Tout bien considéré, il semblerait que l’approche la plus appropriée, dans ce cas particulier, serait que le rapport et le projet de loi soient renvoyés au comité. Cela permettrait au comité, qui dispose de l’expertise nécessaire, de corriger le rapport en supprimant les éléments qui vont au-delà de la portée du projet de loi. Le comité serait le mieux placé pour se prononcer sur les cas complexes à la lumière de ses travaux antérieurs sur le projet de loi. Bien que le comité puisse décider de la manière dont il souhaite procéder, ce travail pourrait être relativement limité, le comité n’ayant qu’à revoir le rapport, supprimer les dispositions qui ont été contestées dans le rappel au Règlement, apporter les ajustements nécessaires et adopter un nouveau rapport sur le projet de loi pour présentation au Sénat.
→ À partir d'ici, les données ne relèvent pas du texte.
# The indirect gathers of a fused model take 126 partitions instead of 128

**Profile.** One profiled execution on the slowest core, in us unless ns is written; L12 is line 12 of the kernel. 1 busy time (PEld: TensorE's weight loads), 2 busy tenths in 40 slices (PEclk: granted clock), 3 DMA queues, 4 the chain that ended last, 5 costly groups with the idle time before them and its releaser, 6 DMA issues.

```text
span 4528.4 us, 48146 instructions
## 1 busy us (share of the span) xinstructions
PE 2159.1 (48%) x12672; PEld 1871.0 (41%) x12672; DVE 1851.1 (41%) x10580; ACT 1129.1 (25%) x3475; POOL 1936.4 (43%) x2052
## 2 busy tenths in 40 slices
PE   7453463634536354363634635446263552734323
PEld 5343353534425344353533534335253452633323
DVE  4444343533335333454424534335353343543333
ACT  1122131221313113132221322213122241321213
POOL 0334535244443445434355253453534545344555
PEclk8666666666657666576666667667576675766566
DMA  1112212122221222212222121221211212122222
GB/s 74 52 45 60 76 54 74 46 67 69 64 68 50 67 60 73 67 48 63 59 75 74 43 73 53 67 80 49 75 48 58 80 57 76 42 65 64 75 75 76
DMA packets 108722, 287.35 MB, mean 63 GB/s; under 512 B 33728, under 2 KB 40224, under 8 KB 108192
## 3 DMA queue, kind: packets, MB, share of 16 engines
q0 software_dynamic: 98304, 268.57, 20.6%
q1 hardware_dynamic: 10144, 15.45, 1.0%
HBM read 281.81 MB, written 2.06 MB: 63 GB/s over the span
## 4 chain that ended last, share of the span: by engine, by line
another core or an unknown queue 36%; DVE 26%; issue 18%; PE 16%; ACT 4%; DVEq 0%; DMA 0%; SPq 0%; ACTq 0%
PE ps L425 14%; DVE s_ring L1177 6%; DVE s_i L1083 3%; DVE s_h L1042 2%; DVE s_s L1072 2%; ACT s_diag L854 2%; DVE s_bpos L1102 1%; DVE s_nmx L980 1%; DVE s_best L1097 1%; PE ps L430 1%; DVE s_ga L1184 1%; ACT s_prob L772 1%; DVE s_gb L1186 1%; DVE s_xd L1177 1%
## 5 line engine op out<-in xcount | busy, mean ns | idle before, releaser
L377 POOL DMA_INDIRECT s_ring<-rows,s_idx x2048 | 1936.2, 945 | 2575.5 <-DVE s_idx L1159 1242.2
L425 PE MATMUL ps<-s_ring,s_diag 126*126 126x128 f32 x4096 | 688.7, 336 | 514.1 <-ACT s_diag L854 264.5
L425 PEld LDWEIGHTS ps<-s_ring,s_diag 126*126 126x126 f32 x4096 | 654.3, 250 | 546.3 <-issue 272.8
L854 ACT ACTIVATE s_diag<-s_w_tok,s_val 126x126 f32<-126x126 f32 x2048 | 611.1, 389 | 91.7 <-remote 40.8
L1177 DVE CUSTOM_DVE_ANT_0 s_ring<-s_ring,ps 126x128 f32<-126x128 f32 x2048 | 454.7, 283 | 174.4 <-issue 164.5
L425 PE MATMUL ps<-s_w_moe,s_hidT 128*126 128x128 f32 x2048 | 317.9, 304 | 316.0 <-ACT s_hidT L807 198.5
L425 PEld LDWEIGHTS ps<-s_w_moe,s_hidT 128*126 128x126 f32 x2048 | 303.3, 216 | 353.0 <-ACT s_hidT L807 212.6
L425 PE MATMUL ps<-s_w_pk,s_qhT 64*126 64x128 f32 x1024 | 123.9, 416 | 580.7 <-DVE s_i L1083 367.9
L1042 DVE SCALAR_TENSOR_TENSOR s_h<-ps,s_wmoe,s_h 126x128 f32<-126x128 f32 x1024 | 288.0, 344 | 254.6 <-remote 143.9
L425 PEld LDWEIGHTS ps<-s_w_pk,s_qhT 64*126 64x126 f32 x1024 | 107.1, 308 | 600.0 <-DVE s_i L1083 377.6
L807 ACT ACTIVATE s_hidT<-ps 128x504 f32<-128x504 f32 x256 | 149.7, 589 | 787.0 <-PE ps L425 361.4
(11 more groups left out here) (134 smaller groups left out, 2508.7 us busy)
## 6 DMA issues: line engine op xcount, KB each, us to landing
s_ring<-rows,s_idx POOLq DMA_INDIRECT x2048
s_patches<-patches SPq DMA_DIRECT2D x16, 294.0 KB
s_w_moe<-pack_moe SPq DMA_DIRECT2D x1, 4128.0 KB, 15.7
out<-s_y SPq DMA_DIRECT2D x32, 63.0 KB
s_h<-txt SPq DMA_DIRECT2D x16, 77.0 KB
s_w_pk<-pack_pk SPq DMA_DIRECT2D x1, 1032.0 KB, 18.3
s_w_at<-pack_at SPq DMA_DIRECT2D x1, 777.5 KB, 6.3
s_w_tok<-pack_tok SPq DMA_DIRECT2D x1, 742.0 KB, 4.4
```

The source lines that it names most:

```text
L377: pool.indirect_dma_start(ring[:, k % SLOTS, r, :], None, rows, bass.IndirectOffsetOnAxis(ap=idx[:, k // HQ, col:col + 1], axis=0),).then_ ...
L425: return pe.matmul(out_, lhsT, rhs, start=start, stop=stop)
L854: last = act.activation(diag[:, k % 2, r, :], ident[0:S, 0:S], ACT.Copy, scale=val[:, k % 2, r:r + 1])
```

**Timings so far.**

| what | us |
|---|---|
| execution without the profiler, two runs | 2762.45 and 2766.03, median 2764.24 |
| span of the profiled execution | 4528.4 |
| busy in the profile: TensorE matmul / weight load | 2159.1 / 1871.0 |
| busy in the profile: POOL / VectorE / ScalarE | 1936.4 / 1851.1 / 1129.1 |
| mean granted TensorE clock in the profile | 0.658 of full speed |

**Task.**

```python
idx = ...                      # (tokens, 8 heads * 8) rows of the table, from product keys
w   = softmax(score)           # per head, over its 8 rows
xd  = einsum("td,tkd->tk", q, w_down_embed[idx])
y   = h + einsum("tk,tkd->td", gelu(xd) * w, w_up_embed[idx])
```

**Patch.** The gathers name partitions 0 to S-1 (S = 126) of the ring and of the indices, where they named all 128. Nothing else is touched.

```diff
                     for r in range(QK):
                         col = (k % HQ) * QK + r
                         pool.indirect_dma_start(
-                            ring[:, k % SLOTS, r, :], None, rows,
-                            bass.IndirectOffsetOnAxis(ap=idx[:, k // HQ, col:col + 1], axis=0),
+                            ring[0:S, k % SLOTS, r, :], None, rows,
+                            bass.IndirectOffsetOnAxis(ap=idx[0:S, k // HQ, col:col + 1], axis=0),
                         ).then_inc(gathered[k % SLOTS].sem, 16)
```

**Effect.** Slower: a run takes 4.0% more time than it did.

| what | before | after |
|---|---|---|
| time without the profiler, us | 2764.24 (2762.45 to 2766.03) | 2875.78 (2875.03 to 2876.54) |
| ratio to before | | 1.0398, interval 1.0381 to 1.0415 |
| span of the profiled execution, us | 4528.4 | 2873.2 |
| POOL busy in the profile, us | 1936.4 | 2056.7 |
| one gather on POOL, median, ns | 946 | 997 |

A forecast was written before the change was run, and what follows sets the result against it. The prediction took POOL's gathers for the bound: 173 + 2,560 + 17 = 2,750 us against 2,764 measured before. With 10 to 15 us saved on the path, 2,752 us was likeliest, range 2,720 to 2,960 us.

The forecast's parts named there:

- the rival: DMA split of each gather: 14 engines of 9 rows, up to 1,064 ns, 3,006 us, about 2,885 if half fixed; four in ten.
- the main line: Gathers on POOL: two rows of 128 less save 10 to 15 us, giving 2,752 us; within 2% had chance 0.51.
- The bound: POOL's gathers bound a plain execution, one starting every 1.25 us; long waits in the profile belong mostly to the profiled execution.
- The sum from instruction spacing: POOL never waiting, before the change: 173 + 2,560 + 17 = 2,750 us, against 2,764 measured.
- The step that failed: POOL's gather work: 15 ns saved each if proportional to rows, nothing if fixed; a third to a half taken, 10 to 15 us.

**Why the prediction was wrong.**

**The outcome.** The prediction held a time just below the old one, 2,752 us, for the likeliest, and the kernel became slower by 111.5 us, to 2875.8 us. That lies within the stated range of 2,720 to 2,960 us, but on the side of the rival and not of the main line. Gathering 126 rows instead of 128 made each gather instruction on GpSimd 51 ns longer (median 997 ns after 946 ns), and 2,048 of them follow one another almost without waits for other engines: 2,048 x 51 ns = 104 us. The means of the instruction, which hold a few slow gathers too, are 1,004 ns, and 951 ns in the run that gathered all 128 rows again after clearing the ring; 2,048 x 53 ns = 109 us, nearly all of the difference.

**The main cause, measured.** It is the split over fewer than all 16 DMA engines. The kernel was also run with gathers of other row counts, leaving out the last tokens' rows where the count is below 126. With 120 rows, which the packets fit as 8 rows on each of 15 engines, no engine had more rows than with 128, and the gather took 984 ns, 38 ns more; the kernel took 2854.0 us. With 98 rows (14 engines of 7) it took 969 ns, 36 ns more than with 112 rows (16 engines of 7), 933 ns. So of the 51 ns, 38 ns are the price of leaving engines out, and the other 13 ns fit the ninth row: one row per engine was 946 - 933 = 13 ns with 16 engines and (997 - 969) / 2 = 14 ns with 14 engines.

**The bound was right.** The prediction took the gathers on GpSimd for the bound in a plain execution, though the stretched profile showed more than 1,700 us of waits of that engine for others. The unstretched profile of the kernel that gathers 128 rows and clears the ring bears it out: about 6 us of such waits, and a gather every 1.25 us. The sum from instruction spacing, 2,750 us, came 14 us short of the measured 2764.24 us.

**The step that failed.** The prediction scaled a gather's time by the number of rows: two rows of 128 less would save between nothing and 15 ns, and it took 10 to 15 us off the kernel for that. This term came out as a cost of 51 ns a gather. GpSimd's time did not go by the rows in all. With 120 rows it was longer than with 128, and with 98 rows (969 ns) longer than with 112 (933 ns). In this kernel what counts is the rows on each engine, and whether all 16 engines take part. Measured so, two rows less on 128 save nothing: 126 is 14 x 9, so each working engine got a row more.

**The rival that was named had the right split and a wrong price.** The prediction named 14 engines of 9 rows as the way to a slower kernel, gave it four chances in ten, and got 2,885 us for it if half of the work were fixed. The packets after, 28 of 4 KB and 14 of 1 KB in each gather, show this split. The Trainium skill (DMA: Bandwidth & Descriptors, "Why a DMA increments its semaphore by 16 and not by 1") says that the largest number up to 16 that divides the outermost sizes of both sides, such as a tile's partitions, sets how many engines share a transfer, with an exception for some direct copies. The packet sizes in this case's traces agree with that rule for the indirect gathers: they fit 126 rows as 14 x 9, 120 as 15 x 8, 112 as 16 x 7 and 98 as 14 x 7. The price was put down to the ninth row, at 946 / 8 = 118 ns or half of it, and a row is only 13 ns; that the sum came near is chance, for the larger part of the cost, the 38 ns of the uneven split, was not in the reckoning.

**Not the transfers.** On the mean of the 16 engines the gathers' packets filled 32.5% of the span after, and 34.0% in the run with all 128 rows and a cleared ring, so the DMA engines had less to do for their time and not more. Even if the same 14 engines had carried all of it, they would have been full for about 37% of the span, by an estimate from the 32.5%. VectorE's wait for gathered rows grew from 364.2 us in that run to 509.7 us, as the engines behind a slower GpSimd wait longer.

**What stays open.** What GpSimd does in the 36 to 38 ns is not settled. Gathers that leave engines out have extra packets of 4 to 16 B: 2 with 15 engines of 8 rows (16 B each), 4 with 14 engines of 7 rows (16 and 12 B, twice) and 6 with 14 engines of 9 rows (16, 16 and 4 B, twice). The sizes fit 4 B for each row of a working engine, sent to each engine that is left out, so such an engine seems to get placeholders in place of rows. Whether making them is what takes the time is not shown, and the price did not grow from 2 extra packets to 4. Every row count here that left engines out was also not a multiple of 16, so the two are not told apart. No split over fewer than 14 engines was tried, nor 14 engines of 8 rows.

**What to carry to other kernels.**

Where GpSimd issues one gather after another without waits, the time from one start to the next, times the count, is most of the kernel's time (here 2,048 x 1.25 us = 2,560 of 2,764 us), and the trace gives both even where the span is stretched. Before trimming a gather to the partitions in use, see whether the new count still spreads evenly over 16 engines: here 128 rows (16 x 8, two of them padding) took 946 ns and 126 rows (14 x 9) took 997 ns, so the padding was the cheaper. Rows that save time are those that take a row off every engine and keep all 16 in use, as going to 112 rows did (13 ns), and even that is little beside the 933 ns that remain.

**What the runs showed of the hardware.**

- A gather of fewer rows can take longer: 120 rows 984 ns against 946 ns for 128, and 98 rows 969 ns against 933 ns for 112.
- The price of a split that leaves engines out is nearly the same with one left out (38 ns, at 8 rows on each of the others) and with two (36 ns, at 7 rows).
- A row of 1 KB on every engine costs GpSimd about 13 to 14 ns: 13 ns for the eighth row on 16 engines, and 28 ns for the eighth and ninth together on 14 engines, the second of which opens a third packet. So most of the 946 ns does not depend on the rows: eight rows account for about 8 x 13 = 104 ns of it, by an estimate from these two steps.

Il ne serait pas nécessaire pour le comité de refaire l’étude article par article, à moins qu’il ne décide de procéder de cette façon.
La décision est donc que les amendements contestés dans le rappel au Règlement ne sont pas correctement soumis au Sénat. Pour permettre au comité de corriger cette situation, le rapport doit être rayé de l’ordre du jour, et renvoyé avec le projet de loi, au Comité sénatorial permanent des affaires juridiques et constitutionnelles, afin que celui-ci puisse apporter les corrections nécessaires et présenter un nouveau rapport qui respecte la portée du projet de loi. Ce nouveau rapport pourrait, bien entendu, être contesté à son tour si un collègue développait des arguments solides selon lesquels le résultat dépasse toujours la portée du projet de loi.
Votre Honneur, je suis conscient du travail qui a été fait et je dois respecter votre décision. Comme vous le suggérez dans votre conclusion, je ferai rayer le rapport de l’ordre du jour. Nous le renverrons au comité pour qu’il le corrige et nous le ramènerons sous une forme corrigée.